El camino está en el regreso a lo natural. Pero claro, un regreso razonable, científicamente validado, no un regreso absurdo e impensable al mundo de nuestros ancestros”. Con toda intención utilizo esta cita de otro de estos Asomos, para iniciar éste.
La fuente de toda la vida que conocemos proviene del Sol, de su energía que llega a la Tierra en forma de radiaciones adecuadamente filtradas por la atmósfera que nos envuelve; si ese filtro prodigioso desapareciera –y parecemos insensatamente empeñados en ello-, la vida sería imposible, al menos, en sus formas conocidas. Recientemente se han descubierto insospechadas criaturas que toman su energía en los siempre oscuros fondos oceánicos, de las emanaciones gaseosas calientes que provienen de las fumarolas submarinas; quimiosíntesis se le ha llamado a este proceso sorprendente, aunque el origen remoto de ese calor terrígeno interior fue también el propio Sol.

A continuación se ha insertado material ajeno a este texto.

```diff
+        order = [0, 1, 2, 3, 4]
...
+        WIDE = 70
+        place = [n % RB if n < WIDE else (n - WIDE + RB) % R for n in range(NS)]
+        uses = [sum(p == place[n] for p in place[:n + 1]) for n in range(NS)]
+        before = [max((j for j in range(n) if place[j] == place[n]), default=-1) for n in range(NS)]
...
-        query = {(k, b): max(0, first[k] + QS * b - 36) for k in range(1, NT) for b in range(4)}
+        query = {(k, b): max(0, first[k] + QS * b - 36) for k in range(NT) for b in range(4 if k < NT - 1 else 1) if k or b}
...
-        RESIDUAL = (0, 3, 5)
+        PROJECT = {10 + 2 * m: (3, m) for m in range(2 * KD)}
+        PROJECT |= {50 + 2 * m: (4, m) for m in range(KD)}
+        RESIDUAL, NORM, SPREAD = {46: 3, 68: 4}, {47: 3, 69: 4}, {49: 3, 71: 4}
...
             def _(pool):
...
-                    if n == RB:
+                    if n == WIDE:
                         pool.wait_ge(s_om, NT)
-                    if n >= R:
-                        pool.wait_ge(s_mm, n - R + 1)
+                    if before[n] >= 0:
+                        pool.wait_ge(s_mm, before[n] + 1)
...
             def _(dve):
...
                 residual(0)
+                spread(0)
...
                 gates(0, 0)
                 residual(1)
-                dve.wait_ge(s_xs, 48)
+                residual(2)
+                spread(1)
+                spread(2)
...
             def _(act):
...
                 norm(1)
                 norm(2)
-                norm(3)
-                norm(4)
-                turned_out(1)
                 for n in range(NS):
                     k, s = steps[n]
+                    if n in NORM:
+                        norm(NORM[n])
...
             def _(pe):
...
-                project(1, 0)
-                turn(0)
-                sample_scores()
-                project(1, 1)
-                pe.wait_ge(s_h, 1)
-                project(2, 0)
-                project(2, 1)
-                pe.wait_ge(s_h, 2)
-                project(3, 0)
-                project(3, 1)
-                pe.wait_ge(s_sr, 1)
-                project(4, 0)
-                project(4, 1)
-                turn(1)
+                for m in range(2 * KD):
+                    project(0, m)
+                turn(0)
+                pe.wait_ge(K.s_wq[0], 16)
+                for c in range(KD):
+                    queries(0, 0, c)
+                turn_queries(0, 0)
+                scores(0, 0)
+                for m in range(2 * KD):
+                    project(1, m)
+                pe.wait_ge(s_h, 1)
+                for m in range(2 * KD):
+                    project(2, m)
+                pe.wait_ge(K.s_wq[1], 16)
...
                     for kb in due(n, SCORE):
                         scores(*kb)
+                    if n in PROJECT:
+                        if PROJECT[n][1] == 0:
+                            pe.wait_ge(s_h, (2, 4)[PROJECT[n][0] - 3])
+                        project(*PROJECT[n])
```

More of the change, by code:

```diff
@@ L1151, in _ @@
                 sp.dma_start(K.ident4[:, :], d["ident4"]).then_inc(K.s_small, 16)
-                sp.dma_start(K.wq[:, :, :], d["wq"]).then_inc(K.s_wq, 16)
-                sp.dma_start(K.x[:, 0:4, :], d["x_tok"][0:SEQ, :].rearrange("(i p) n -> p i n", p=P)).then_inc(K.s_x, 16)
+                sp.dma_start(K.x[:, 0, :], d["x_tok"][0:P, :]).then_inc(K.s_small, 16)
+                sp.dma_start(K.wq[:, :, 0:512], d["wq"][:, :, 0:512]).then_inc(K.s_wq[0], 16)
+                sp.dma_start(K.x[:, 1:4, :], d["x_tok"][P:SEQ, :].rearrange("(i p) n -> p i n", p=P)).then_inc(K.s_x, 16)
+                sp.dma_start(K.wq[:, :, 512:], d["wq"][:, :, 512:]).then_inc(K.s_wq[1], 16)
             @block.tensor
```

Los organismos vegetales, y sólo ellos, son capaces de formar materia orgánica a partir de reacciones bioquímicas endógenas, energizadas por la radiación solar. Fotosíntesis es el nombre de dicho proceso, verdadero milagro formador de la vida a partir de lo inanimado, y la maravillosa sustancia artífice del mismo es la clorofila, tesoro exclusivo del mundo vegetal. Es válido destacar la notable semejanza de la composición química de clorofila con la sangre, de filiación ésta exclusivamente animal, sólo que en la sangre aparece el catión hierro –rojo- donde en aquélla aparece, en cambio, el magnesio –verde.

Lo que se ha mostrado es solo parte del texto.